TASK ITEM: Copy out all the records exactly.

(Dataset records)
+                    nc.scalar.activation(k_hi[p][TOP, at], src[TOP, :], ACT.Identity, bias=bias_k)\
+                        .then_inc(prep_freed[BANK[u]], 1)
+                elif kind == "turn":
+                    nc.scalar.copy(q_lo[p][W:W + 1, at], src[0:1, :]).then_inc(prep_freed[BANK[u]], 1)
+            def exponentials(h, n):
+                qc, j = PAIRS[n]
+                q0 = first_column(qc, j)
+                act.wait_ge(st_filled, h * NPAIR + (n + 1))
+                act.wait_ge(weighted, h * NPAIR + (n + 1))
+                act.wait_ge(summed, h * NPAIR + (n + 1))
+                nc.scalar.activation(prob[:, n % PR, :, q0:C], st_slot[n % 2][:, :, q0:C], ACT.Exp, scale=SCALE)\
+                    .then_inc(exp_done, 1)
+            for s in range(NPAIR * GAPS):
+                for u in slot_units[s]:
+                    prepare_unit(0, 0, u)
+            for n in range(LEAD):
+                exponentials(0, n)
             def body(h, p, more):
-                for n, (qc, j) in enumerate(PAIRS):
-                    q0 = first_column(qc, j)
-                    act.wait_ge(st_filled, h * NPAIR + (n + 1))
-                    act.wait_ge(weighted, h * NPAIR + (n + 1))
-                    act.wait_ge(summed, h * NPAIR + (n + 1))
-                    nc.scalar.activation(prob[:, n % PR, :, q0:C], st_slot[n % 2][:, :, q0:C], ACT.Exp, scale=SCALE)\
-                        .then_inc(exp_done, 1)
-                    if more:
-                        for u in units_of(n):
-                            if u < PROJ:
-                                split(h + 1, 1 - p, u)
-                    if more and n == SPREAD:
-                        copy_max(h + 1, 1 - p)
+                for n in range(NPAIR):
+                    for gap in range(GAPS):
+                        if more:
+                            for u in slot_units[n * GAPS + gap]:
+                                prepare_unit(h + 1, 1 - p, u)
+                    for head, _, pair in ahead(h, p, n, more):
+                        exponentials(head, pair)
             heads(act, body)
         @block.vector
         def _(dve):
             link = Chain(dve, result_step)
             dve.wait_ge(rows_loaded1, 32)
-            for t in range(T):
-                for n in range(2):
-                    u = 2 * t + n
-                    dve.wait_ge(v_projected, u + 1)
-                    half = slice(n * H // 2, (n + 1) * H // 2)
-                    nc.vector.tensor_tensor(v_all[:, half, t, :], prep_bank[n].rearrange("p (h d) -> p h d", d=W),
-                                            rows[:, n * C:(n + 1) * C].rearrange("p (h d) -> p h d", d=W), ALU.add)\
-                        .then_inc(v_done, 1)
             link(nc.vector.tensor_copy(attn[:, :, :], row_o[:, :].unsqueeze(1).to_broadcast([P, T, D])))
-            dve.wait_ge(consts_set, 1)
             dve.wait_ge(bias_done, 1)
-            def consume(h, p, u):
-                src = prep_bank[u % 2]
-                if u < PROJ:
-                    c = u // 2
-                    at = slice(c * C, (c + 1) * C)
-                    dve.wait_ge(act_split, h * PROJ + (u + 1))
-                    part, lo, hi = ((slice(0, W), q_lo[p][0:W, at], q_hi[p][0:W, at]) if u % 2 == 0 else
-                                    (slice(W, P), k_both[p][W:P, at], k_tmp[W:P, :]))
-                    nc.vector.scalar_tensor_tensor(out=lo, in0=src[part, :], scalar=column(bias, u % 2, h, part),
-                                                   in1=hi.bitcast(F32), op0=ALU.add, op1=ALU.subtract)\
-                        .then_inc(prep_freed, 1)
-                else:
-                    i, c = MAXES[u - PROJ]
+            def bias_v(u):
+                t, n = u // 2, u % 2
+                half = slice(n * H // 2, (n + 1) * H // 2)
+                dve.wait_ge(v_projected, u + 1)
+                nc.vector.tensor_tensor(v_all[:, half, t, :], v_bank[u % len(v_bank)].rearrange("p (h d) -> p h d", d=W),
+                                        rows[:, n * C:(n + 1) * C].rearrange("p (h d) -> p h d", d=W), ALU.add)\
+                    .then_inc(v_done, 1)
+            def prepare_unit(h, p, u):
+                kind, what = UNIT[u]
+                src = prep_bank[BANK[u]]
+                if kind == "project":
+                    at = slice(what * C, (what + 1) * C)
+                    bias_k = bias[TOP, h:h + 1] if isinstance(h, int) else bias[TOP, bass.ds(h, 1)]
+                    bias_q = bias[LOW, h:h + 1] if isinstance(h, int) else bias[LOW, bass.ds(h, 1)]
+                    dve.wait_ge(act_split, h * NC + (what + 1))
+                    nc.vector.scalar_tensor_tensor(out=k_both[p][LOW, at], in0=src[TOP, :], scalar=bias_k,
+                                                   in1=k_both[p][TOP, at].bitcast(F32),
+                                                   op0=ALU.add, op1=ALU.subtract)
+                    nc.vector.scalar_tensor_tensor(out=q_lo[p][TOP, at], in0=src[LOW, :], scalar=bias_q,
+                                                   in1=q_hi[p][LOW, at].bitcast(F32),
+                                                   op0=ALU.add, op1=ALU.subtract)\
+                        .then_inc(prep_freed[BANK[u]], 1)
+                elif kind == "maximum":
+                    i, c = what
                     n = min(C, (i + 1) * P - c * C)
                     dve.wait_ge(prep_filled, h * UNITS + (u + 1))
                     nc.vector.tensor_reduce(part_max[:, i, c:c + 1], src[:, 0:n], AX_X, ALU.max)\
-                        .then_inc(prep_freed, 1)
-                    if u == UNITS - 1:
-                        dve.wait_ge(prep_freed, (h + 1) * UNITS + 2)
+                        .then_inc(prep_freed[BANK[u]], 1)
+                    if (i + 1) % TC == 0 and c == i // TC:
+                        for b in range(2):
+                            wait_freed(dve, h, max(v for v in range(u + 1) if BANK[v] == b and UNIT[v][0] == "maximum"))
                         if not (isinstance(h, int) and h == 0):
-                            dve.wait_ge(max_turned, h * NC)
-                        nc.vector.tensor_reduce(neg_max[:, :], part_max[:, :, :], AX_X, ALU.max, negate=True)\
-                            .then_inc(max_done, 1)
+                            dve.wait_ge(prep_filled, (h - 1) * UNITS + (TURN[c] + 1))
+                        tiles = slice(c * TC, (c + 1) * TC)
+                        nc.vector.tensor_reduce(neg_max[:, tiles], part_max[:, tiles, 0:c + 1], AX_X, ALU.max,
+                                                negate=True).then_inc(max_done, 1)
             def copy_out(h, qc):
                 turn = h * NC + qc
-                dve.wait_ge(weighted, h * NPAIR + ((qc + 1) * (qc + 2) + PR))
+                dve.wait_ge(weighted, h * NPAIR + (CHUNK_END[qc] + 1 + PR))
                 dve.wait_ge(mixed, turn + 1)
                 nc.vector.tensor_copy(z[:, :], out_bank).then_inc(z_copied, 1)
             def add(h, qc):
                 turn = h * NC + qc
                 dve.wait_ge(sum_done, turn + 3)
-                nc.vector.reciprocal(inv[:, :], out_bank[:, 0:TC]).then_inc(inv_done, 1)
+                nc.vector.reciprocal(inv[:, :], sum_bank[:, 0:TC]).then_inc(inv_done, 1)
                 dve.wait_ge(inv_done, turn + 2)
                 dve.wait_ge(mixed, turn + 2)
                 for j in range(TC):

TASK RESULT:
+                    nc.scalar.activation(k_hi[p][TOP, at], src[TOP, :], ACT.Identity, bias=bias_k)\
+                        .then_inc(prep_freed[BANK[u]], 1)
+                elif kind == "turn":
+                    nc.scalar.copy(q_lo[p][W:W + 1, at], src[0:1, :]).then_inc(prep_freed[BANK[u]], 1)
+            def exponentials(h, n):
+                qc, j = PAIRS[n]
+                q0 = first_column(qc, j)
+                act.wait_ge(st_filled, h * NPAIR + (n + 1))
+                act.wait_ge(weighted, h * NPAIR + (n + 1))
+                act.wait_ge(summed, h * NPAIR + (n + 1))
+                nc.scalar.activation(prob[:, n % PR, :, q0:C], st_slot[n % 2][:, :, q0:C], ACT.Exp, scale=SCALE)\
+                    .then_inc(exp_done, 1)
+            for s in range(NPAIR * GAPS):
+                for u in slot_units[s]:
+                    prepare_unit(0, 0, u)
+            for n in range(LEAD):
+                exponentials(0, n)
             def body(h, p, more):
-                for n, (qc, j) in enumerate(PAIRS):
-                    q0 = first_column(qc, j)
-                    act.wait_ge(st_filled, h * NPAIR + (n + 1))
-                    act.wait_ge(weighted, h * NPAIR + (n + 1))
-                    act.wait_ge(summed, h * NPAIR + (n + 1))
-                    nc.scalar.activation(prob[:, n % PR, :, q0:C], st_slot[n % 2][:, :, q0:C], ACT.Exp, scale=SCALE)\
-                        .then_inc(exp_done, 1)
-                    if more:
-                        for u in units_of(n):
-                            if u < PROJ:
-                                split(h + 1, 1 - p, u)
-                    if more and n == SPREAD:
-                        copy_max(h + 1, 1 - p)
+                for n in range(NPAIR):
+                    for gap in range(GAPS):
+                        if more:
+                            for u in slot_units[n * GAPS + gap]:
+                                prepare_unit(h + 1, 1 - p, u)
+                    for head, _, pair in ahead(h, p, n, more):
+                        exponentials(head, pair)
             heads(act, body)
         @block.vector
         def _(dve):
             link = Chain(dve, result_step)
             dve.wait_ge(rows_loaded1, 32)
-            for t in range(T):
-                for n in range(2):
-                    u = 2 * t + n
-                    dve.wait_ge(v_projected, u + 1)
-                    half = slice(n * H // 2, (n + 1) * H // 2)
-                    nc.vector.tensor_tensor(v_all[:, half, t, :], prep_bank[n].rearrange("p (h d) -> p h d", d=W),
-                                            rows[:, n * C:(n + 1) * C].rearrange("p (h d) -> p h d", d=W), ALU.add)\
-                        .then_inc(v_done, 1)
             link(nc.vector.tensor_copy(attn[:, :, :], row_o[:, :].unsqueeze(1).to_broadcast([P, T, D])))
-            dve.wait_ge(consts_set, 1)
             dve.wait_ge(bias_done, 1)
-            def consume(h, p, u):
-                src = prep_bank[u % 2]
-                if u < PROJ:
-                    c = u // 2
-                    at = slice(c * C, (c + 1) * C)
-                    dve.wait_ge(act_split, h * PROJ + (u + 1))
-                    part, lo, hi = ((slice(0, W), q_lo[p][0:W, at], q_hi[p][0:W, at]) if u % 2 == 0 else
-                                    (slice(W, P), k_both[p][W:P, at], k_tmp[W:P, :]))
-                    nc.vector.scalar_tensor_tensor(out=lo, in0=src[part, :], scalar=column(bias, u % 2, h, part),
-                                                   in1=hi.bitcast(F32), op0=ALU.add, op1=ALU.subtract)\
-                        .then_inc(prep_freed, 1)
-                else:
-                    i, c = MAXES[u - PROJ]
+            def bias_v(u):
+                t, n = u // 2, u % 2
+                half = slice(n * H // 2, (n + 1) * H // 2)
+                dve.wait_ge(v_projected, u + 1)
+                nc.vector.tensor_tensor(v_all[:, half, t, :], v_bank[u % len(v_bank)].rearrange("p (h d) -> p h d", d=W),
+                                        rows[:, n * C:(n + 1) * C].rearrange("p (h d) -> p h d", d=W), ALU.add)\
+                    .then_inc(v_done, 1)
+            def prepare_unit(h, p, u):
+                kind, what = UNIT[u]
+                src = prep_bank[BANK[u]]
+                if kind == "project":
+                    at = slice(what * C, (what + 1) * C)
+                    bias_k = bias[TOP, h:h + 1] if isinstance(h, int) else bias[TOP, bass.ds(h, 1)]
+                    bias_q = bias[LOW, h:h + 1] if isinstance(h, int) else bias[LOW, bass.ds(h, 1)]
+                    dve.wait_ge(act_split, h * NC + (what + 1))
+                    nc.vector.scalar_tensor_tensor(out=k_both[p][LOW, at], in0=src[TOP, :], scalar=bias_k,
+                                                   in1=k_both[p][TOP, at].bitcast(F32),
+                                                   op0=ALU.add, op1=ALU.subtract)
+                    nc.vector.scalar_tensor_tensor(out=q_lo[p][TOP, at], in0=src[LOW, :], scalar=bias_q,
+                                                   in1=q_hi[p][LOW, at].bitcast(F32),
+                                                   op0=ALU.add, op1=ALU.subtract)\
+                        .then_inc(prep_freed[BANK[u]], 1)
+                elif kind == "maximum":
+                    i, c = what
                     n = min(C, (i + 1) * P - c * C)
                     dve.wait_ge(prep_filled, h * UNITS + (u + 1))
                     nc.vector.tensor_reduce(part_max[:, i, c:c + 1], src[:, 0:n], AX_X, ALU.max)\
-                        .then_inc(prep_freed, 1)
-                    if u == UNITS - 1:
-                        dve.wait_ge(prep_freed, (h + 1) * UNITS + 2)
+                        .then_inc(prep_freed[BANK[u]], 1)
+                    if (i + 1) % TC == 0 and c == i // TC:
+                        for b in range(2):
+                            wait_freed(dve, h, max(v for v in range(u + 1) if BANK[v] == b and UNIT[v][0] == "maximum"))
                         if not (isinstance(h, int) and h == 0):
-                            dve.wait_ge(max_turned, h * NC)
-                        nc.vector.tensor_reduce(neg_max[:, :], part_max[:, :, :], AX_X, ALU.max, negate=True)\
-                            .then_inc(max_done, 1)
+                            dve.wait_ge(prep_filled, (h - 1) * UNITS + (TURN[c] + 1))
+                        tiles = slice(c * TC, (c + 1) * TC)
+                        nc.vector.tensor_reduce(neg_max[:, tiles], part_max[:, tiles, 0:c + 1], AX_X, ALU.max,
+                                                negate=True).then_inc(max_done, 1)
             def copy_out(h, qc):
                 turn = h * NC + qc
-                dve.wait_ge(weighted, h * NPAIR + ((qc + 1) * (qc + 2) + PR))
+                dve.wait_ge(weighted, h * NPAIR + (CHUNK_END[qc] + 1 + PR))
                 dve.wait_ge(mixed, turn + 1)
                 nc.vector.tensor_copy(z[:, :], out_bank).then_inc(z_copied, 1)
             def add(h, qc):
                 turn = h * NC + qc
                 dve.wait_ge(sum_done, turn + 3)
-                nc.vector.reciprocal(inv[:, :], out_bank[:, 0:TC]).then_inc(inv_done, 1)
+                nc.vector.reciprocal(inv[:, :], sum_bank[:, 0:TC]).then_inc(inv_done, 1)
                 dve.wait_ge(inv_done, turn + 2)
                 dve.wait_ge(mixed, turn + 2)
                 for j in range(TC):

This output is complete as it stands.